J’ai décidé de changer mon format d’article sur le Bifrost pour n’en écrire qu’un seul qui évoquera non seulement les nouvelles (pour le #ProjetOmbre) mais également le contenu du périodique dans un résumé bref qui, je le sais, ne lui rendra pas justice. Je mets ici l’accent sur ce qui m’a surtout marquée en tant que lectrice. Cela ne signifie pas que le reste est mauvais, juste qu’il a eu un écho moindre sur moi. 

Restituons un peu…
Le numéro 102 du Bifrost est consacré à un monument de la science-fiction en la personne d’Arthur C. Clarke. J’avoue n’avoir jamais rien lu de lui jusqu’ici donc je partais à sa découverte en complète novice. Notez que ce numéro fête aussi le 25e anniversaire de la revue. Incroyable, non ? Bon anniversaire Bibi ♥

Il s’ouvre, comme toujours, sur des nouvelles qui sont ici au nombre de quatre. 

Les nouvelles :
Les neufs milliards de noms de Dieu
– Arthur C. Clarke
Cette nouvelle inaugure ce 102e numéro et m’a laissée un peu perplexe. Je ne suis pas certaine d’avoir bien compris les enjeux face à la fin. Disons que j’ai compris ce que ça signifiait mais peut-être me manquait-il des clés pour vraiment ressentir l’ampleur totale de l’histoire ? En tout cas, même si ce premier contact n’a pas été une totale réussite, j’ai bien aimé le style littéraire accessible de l’auteur et la manière dont il ne fait pas de chichis pour mettre en place son histoire.

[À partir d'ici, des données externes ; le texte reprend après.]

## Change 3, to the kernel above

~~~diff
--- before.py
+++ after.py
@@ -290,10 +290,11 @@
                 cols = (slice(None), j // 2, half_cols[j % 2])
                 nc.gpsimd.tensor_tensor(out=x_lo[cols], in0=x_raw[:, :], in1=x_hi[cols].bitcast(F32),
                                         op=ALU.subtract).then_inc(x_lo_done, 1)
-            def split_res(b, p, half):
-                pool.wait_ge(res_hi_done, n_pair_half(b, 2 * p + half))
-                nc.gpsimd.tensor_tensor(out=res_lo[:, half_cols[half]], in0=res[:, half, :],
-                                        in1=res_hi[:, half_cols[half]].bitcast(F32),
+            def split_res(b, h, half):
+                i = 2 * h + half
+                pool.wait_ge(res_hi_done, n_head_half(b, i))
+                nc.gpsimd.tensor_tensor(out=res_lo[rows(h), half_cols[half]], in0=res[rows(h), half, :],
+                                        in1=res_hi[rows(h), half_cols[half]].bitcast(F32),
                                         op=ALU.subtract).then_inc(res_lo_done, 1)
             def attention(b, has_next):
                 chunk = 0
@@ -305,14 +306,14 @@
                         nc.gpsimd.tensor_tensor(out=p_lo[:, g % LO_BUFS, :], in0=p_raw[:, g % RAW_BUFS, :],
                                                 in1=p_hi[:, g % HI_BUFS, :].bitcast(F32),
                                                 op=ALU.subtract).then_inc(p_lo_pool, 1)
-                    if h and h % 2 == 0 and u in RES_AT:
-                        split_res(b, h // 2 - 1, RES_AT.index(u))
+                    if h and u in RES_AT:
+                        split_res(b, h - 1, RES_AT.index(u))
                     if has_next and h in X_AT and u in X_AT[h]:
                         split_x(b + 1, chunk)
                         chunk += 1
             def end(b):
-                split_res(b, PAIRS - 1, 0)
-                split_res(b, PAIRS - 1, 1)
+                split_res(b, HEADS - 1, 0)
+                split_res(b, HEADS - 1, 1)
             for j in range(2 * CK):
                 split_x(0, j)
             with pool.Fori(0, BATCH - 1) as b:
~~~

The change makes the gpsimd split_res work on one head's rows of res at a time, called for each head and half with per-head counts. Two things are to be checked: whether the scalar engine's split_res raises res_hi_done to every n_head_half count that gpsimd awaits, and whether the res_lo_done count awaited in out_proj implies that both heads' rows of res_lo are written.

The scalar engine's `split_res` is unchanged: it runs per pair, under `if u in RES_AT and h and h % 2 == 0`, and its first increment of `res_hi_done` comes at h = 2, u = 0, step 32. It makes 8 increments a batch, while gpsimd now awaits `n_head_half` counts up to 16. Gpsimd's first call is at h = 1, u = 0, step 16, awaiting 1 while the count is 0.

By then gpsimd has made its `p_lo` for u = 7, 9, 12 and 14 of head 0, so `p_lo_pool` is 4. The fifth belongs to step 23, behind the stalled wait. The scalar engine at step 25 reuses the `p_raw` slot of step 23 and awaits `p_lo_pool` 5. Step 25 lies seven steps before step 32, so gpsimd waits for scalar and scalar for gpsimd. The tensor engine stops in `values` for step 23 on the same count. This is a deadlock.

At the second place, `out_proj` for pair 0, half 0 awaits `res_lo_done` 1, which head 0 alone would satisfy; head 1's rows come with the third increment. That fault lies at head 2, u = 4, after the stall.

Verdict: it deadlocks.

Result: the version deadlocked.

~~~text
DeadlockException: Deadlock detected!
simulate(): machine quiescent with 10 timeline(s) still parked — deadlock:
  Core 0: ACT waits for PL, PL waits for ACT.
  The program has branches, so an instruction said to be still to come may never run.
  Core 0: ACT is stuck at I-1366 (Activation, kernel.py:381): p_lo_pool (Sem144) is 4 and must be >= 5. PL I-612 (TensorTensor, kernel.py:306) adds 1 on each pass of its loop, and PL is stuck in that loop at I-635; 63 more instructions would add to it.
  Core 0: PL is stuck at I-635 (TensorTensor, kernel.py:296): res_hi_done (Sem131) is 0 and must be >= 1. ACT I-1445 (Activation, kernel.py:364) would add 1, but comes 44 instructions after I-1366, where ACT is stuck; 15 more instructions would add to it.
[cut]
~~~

La viandeuse – Ian R. Macleod
Ce n’est pas la première fois que je rencontre cet auteur au Bélial. Je sais que je n’accroche pas à ses écrits, en tout cas ça n’a jamais été le cas jusqu’ici et ce texte a failli me faire changer d’avis. Failli seulement. Disons pour sa défense que je nuance davantage mes sentiments à propos d’Ian R. Macleod grâce à lui. La viandeuse raconte l’histoire d’une femme durant la seconde guerre mondiale qui travaille dans l’intendance sur une base de l’Air Force en Angleterre. Elle est petit à petit mise à l’écart quand on se rend compte que les militaires qu’elle fréquente meurent chaque fois lors de leur mission suivante, d’où son surnom de viandeuse. Arrive alors un homme pas comme les autres, un pilote exceptionnel qui a déjà rempli trois fois vingt missions obligatoires et qui semble doté d’une chance insolente…

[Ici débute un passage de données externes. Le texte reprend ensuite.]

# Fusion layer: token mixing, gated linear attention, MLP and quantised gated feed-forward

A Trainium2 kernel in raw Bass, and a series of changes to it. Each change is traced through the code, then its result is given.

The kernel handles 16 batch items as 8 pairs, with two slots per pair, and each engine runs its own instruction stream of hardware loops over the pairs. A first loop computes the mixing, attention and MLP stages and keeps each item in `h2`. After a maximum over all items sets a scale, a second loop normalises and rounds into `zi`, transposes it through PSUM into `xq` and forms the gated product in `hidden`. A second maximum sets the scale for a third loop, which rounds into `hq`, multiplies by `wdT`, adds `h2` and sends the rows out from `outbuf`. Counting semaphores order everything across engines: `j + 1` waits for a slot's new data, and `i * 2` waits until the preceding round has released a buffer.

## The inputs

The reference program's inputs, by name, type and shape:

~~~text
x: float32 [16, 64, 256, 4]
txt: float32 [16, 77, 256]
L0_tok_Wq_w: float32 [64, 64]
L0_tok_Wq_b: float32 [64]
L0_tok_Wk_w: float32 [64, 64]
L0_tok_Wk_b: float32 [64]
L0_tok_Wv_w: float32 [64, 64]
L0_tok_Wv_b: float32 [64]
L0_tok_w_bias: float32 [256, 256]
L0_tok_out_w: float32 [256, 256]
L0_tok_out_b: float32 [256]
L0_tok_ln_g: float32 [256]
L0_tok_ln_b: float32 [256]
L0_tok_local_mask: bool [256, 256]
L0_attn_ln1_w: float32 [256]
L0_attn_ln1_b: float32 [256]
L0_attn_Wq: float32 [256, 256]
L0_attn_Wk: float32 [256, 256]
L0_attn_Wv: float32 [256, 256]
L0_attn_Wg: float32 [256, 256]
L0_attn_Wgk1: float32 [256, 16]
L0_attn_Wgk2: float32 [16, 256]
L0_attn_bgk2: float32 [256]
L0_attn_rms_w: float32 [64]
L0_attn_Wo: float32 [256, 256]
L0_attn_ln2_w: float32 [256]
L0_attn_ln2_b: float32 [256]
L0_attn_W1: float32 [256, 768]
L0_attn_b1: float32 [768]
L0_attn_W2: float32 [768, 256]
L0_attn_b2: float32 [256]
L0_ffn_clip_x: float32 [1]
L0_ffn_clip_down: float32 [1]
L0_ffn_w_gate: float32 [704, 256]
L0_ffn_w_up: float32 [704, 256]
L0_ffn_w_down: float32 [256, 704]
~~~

J’ai beaucoup apprécié l’atmosphère rude et désenchantée qui se dégage de cette nouvelle ainsi que les émotions mises en scène, sans parler du dénouement. Malheureusement, le texte souffre, à mon goût, de longueurs qui font que mon enthousiasme n’est pas absolu. Je pense qu’il aurait pu être amputé de certains passages pour améliorer son rythme sans que cela ne nuise au propos. Mais c’est mon ressenti et j’ai quand même apprécié ma découverte. 

Demande d’extraction – Rich Larson
Quelle claque ! Dans cette nouvelle, Rich Larson -dont le talent se confirme pour le format court- met en scène un groupe de criminels engagé de force dans une guerre, qui se retrouve sur une planète hostile confronté à… quelque chose. Tous ces éléments paraissent très classiques pour tout qui a un peu lu de la SF ou un peu vu des films du genre. La grande force de l’auteur réside dans ses protagonistes, qu’il rend très vivant, terriblement humains et faillibles, chacun à leur façon. Rich Larson maitrise aussi extrêmement bien le rythme et l’atmosphère, si bien que j’étais contente de lire cette nouvelle dans le train en pleine journée. Sans rire.
J’ai adoré lire ce texte et cette fin… Waw. Il faut vraiment que je me procure son recueil de nouvelles de toute urgence.

L’Étoile – Arthur C. Clarke
Seconde nouvelle de l’auteur qui a eu un bien plus grand écho en moi. On y rencontre un jésuite dans un vaisseau spatial envoyé étudier une civilisation disparue, civilisation qui, se sachant condamnée, a sauvegardé les traces de son Histoire, de sa langue, de son mode de vie, de ses arts, etc. dans l’espoir que quelqu’un les retrouvera un jour et qu’ils continueront donc d’exister sous cette forme. Déjà rien que ce principe de base, j’étais conquise…
Ce religieux va alors découvrir quelque chose d’incroyable, qui remuera les fondements de sa foi… Je ne peux pas en dire davantage sans gâcher la découverte mais disons qu’en lisant cette nouvelle, j’ai compris pourquoi cet auteur était passé à la postérité et je trouve que c’est un excellent échantillon de ce qu’il a à offrir.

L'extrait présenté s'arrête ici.